Perhaps so, but in practice most if not all parsimony or other
phylogenetic clustering analyeses also assume a molecular clock.

> If you use parsimony, for instance, you only hope/assume 
> characters don't evolve to fast or to slowly so that you can 
> trace the evolution of the character. 

Do molecular phylogenies rest on a hope and a prayer?

> This is also assumed when you analyze morphological characters.

Evolutionary rates have nothing to do with the identification of
uniquely shared characters in the LCA.

> The computer program actually treats the characters identically 
> no matter whether they are nucleotides or morphological 
> characters, and you can root the tree if you want or establish 
> transformation series if you want. 

The algorithm my treat them the same, but that does not mean that they
are.

> Your critique to molecular characters seem to be, precisely,
> that you cannot do any of the above (e.g. establishing 
> transformation series) with nucleotides because it is something 
> hard or impossible to do, and because you can do this with 
> morphological characters you prefer these characters. 

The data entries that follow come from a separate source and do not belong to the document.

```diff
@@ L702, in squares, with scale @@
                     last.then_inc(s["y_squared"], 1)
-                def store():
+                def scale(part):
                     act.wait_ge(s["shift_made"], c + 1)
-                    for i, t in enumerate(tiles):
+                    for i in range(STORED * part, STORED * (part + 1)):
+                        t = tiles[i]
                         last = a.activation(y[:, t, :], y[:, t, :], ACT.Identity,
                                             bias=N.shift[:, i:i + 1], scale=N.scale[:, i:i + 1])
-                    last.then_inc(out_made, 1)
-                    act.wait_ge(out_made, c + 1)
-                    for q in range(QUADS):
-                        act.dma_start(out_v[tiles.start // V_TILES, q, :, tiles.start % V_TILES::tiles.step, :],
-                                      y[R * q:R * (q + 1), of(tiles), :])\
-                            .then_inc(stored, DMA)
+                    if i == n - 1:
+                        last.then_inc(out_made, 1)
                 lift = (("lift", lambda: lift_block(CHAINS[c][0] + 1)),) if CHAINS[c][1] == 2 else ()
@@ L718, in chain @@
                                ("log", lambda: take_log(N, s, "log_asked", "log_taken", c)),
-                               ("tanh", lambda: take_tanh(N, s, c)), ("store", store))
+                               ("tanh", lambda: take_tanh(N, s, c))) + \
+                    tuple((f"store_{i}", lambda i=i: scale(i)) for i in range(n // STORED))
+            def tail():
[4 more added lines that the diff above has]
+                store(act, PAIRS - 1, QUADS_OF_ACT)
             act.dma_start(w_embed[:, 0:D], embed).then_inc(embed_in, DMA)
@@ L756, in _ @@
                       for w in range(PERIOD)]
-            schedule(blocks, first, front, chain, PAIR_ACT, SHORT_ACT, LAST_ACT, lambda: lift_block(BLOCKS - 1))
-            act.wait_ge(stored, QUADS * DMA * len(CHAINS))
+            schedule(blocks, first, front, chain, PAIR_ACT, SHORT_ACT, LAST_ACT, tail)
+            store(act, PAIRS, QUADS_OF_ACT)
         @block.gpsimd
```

It's less about a 'transformation series' than it is being able to
recognize a common homology for a feature that is not identical in the
out and ingroups.

> The problem I see with this (but probably I am just not getting it) is

> that one could use (and has been used done over and over) a similar 
> argumentation line against morphological characters: morphological 
> characters are generally homoplasic or more prone to homoplasy,
labile, 
> and useless per se for phylogenetic inference. 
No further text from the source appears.